Solicited review by Laura Hollink:

This paper discusses the problem of tag ambiguity for recommendation. Although the problem is very relevant to the special issue, I cannot recommend publication.

-The paper is hard to read, both in terms of grammar and structure of the text.

-The scientific contribution of the paper is not clear. The authors say that the "new which is offered in this work" is the fact that the approach is not limited to a specific folksonomy or a particular ontology. However, this is true for a lot of work on recommendation (e.g. FolkRank).

-The approach is not described in full. How is the similarity between resources calculated? What is the role of the ontology that is mentioned several times, and what does this ontology look like exactly?

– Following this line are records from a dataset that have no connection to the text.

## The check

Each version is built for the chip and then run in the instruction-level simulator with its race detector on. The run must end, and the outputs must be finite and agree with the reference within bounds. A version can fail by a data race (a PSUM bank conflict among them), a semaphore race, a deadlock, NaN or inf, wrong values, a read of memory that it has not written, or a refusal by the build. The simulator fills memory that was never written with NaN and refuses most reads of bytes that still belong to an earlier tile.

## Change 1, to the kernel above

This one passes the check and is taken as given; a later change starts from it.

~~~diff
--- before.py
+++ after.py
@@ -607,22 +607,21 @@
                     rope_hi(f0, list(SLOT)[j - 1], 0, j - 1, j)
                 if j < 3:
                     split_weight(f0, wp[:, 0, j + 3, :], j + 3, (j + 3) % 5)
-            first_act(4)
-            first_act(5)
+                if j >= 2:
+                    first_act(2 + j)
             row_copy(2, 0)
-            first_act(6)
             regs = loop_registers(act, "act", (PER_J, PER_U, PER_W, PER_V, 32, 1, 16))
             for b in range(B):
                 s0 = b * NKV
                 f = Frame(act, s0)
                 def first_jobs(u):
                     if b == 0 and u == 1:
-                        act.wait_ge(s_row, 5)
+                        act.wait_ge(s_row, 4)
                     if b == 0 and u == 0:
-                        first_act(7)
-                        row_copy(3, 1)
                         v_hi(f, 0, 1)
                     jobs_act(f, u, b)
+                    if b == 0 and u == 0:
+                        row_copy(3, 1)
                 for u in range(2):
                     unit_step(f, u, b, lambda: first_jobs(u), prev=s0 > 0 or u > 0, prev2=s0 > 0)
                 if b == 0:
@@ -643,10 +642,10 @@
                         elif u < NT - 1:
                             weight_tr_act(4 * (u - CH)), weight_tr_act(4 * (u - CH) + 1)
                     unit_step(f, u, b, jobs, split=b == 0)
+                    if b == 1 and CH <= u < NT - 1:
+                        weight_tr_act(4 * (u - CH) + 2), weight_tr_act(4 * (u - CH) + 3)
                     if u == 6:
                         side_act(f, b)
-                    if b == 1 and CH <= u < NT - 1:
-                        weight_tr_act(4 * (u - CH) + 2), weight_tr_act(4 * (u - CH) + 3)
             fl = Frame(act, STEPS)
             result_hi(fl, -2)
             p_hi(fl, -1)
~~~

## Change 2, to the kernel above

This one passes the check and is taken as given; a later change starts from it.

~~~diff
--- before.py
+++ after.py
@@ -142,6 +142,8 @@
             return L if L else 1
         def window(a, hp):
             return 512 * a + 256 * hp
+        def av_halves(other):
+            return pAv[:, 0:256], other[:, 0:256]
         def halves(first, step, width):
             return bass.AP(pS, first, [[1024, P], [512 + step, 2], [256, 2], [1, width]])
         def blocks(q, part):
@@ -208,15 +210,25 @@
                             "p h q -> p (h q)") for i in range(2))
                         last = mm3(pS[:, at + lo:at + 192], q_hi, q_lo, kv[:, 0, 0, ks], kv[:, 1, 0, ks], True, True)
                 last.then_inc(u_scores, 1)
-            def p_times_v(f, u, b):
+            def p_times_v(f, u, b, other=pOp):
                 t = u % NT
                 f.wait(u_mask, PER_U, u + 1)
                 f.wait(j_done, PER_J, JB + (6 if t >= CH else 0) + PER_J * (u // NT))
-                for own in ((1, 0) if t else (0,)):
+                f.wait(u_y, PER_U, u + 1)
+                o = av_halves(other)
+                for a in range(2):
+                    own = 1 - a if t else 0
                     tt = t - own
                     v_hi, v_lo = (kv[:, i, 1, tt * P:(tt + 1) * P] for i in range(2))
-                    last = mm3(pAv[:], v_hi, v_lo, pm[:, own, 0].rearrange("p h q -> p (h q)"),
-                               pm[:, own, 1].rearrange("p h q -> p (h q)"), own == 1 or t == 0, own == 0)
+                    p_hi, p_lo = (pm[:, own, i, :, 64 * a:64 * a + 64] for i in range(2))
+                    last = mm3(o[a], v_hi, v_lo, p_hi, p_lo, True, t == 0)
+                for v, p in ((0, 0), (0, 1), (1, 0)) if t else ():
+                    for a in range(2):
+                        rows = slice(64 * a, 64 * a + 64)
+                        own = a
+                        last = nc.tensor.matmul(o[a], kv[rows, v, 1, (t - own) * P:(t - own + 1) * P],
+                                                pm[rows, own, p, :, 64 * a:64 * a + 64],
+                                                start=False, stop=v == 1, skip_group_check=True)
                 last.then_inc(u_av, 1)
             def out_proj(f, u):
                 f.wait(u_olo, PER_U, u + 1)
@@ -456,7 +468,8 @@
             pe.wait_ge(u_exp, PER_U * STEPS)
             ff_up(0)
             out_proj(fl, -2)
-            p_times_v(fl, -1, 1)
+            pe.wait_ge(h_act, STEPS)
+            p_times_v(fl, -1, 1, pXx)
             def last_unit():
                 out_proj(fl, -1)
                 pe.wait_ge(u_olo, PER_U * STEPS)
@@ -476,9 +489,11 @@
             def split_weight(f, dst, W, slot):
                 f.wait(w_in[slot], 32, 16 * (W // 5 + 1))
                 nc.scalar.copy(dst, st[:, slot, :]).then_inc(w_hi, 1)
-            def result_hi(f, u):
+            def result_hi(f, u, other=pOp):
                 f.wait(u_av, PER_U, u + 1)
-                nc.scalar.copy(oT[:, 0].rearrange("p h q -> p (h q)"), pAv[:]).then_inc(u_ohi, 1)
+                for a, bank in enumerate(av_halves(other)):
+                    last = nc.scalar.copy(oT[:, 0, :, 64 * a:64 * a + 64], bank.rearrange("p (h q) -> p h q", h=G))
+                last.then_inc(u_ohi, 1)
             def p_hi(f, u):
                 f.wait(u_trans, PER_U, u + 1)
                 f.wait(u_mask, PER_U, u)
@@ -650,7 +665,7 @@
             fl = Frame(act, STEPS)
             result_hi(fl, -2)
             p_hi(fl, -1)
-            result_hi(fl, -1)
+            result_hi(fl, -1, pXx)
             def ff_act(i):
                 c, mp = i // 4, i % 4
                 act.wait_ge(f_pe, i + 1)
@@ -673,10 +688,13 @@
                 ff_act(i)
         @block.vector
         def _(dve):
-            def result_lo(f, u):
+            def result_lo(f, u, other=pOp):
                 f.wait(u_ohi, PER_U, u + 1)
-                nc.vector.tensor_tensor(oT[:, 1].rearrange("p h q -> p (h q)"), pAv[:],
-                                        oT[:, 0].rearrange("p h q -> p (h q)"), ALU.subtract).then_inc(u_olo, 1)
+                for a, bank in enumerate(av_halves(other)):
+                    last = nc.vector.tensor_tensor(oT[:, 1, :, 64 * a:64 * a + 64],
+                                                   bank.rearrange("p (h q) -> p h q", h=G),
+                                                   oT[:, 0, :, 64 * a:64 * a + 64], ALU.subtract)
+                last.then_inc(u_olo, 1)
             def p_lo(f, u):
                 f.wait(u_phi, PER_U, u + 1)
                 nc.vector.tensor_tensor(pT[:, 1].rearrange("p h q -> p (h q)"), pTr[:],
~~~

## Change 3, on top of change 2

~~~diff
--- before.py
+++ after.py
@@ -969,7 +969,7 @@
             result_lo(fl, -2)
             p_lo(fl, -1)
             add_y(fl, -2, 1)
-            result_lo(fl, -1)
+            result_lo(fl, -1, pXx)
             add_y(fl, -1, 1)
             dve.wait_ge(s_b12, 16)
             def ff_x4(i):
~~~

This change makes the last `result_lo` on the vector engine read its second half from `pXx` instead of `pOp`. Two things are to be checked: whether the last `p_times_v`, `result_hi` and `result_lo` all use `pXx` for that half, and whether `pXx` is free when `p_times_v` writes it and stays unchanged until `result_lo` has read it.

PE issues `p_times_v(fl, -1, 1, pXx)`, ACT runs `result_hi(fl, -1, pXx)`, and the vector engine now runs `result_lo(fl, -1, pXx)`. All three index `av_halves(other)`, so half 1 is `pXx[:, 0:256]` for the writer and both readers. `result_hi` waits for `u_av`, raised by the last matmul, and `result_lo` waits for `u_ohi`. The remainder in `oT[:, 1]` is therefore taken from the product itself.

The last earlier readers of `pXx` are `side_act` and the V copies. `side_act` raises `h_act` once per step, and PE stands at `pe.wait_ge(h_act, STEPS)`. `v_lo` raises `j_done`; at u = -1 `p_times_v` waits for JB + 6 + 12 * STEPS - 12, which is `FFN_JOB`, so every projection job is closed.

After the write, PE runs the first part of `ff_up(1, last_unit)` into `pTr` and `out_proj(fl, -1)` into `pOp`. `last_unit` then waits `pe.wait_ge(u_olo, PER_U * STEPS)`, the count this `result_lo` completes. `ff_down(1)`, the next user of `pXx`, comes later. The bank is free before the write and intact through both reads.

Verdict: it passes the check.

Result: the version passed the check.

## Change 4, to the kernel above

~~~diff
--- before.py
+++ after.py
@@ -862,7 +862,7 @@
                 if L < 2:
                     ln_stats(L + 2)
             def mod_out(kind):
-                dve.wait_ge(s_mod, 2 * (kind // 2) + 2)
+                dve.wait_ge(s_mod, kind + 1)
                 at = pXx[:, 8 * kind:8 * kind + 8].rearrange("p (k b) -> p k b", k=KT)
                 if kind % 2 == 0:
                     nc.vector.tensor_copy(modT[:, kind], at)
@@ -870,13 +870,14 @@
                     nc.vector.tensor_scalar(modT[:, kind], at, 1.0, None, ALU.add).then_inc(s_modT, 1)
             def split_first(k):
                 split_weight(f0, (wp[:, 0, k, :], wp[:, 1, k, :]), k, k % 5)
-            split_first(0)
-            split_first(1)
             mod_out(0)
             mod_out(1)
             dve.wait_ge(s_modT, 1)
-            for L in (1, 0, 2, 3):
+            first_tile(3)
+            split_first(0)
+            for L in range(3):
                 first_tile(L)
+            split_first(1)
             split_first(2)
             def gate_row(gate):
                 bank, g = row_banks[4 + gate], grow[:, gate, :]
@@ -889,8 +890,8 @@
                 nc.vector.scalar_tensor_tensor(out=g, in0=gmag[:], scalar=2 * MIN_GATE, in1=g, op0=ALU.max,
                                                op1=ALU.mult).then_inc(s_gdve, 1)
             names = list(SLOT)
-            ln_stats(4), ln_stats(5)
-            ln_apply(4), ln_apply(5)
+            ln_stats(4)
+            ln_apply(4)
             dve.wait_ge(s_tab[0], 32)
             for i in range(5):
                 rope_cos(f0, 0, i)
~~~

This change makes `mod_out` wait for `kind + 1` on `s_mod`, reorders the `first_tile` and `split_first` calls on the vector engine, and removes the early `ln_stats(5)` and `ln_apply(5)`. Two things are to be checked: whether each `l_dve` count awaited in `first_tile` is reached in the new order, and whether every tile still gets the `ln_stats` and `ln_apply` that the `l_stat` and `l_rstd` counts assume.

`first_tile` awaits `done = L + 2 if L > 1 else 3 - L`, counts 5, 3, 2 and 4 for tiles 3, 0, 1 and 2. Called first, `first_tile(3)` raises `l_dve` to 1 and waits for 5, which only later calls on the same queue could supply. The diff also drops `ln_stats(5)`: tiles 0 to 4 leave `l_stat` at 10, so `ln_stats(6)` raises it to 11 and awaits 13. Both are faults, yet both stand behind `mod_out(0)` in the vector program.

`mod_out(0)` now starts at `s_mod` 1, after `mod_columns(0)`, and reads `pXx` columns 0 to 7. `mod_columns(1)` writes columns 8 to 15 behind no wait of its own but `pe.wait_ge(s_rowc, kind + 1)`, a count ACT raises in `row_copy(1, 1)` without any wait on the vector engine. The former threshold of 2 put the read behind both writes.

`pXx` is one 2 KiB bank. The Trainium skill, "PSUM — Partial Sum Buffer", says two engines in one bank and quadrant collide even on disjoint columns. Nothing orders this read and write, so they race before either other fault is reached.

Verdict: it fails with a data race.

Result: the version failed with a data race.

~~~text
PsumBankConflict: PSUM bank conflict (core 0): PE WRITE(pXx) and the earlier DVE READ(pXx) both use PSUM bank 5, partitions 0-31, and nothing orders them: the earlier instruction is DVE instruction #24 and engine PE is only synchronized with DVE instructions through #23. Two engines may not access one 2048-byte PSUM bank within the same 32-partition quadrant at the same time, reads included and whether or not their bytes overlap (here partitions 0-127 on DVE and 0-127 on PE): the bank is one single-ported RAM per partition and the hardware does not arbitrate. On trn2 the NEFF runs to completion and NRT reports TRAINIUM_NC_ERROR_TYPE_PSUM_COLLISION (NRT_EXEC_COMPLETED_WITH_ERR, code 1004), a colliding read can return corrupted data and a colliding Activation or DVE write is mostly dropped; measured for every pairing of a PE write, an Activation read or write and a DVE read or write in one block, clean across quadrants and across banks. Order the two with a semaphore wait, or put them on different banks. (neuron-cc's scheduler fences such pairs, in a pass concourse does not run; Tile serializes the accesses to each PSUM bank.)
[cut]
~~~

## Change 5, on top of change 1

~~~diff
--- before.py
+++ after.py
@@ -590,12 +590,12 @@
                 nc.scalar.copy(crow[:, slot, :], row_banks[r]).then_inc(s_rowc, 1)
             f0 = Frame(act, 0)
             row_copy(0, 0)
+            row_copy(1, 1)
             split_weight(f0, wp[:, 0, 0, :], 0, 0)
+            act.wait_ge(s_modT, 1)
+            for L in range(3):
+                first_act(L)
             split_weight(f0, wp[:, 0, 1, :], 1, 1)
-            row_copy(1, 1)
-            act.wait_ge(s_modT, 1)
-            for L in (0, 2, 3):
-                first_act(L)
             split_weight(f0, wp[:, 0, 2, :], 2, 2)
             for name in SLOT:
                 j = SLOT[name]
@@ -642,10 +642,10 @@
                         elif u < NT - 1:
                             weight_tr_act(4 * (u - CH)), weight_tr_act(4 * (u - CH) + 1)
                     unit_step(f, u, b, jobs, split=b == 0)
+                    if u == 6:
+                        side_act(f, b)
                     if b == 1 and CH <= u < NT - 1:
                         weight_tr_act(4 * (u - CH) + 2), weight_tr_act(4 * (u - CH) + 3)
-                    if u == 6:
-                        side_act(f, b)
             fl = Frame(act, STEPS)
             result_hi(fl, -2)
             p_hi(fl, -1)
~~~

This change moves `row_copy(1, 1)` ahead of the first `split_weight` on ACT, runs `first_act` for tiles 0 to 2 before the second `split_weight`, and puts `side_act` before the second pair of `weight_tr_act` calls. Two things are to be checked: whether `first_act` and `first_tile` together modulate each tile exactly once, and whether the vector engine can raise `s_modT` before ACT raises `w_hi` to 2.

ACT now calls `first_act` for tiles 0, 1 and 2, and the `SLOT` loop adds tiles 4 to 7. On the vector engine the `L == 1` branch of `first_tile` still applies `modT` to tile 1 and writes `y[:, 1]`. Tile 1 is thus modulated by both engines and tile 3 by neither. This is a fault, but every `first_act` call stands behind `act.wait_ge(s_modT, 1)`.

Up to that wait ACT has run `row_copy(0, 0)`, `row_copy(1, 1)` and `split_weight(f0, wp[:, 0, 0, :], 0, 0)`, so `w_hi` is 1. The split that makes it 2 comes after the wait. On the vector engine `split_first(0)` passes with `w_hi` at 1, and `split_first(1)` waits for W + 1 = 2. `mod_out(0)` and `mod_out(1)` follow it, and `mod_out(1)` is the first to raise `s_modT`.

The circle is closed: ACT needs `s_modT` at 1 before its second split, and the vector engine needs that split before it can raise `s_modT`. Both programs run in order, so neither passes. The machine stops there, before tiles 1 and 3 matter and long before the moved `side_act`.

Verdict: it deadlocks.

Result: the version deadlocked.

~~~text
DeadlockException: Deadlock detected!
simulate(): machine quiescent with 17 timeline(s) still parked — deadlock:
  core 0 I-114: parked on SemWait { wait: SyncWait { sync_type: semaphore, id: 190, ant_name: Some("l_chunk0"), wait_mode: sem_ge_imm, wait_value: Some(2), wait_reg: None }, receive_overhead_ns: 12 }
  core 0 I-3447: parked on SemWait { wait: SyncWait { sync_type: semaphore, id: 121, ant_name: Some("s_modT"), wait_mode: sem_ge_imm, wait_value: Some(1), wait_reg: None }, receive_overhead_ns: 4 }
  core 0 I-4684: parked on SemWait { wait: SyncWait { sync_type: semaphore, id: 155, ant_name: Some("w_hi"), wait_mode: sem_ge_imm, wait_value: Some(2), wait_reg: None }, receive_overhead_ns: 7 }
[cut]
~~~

-The evaluation does not give much insight into the quality of the approach as the results are not compared to other systems or a baseline. The authors give recall and precision figures, but I don't understand how the relevance of each recommended resource is determined. Section 4.3 says:

"The number of R [relevant resources] for each user is calculated according to the profile of this one in the folksonomy. For example we take the case of the user who is identified by this list of tags {java, computer, mac}, in our evaluation we have supposed that the preferences of this latter are similar to a computer sciences field and not to the food when he did a search by the keyword apple. And so all the resources that are close to the first domain are considered relevant to this user and they are proposed to him with a highest degree of recommendation."

However, this seems to be a description of the recommendation approach, not of relevance assesments.

-Section 4.2 shows graphs of the networks of users and the tags they used, user and the resources they tagged and resources and their tags. Since the paper does not discuss these graphs, it is not clear what a reader can learn from them.